(Saved entries)
((
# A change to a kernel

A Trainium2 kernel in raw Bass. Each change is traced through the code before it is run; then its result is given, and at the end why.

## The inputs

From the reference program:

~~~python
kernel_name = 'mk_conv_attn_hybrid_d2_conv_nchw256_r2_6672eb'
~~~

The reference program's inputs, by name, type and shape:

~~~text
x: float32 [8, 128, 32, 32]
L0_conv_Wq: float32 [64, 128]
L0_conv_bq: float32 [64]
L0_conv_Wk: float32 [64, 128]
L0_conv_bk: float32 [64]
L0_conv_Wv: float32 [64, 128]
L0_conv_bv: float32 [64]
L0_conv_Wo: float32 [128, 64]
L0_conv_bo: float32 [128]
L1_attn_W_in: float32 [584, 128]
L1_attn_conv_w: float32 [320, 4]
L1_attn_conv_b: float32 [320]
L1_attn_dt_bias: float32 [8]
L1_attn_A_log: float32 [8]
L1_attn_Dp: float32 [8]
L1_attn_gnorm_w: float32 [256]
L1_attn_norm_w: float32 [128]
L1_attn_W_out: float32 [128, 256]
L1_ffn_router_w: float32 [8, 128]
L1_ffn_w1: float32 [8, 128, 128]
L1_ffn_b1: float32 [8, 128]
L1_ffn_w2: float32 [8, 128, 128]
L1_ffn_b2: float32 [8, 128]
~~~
))
Exercise: The answer must be the line containing "L1_attn_gnorm_w: float32 [256]" and every line after it through the end of the records, repeated exactly.

Result below:
L1_attn_gnorm_w: float32 [256]
L1_attn_norm_w: float32 [128]
L1_attn_W_out: float32 [128, 256]
L1_ffn_router_w: float32 [8, 128]
L1_ffn_w1: float32 [8, 128, 128]
L1_ffn_b1: float32 [8, 128]
L1_ffn_w2: float32 [8, 128, 128]
L1_ffn_b2: float32 [8, 128]
~~~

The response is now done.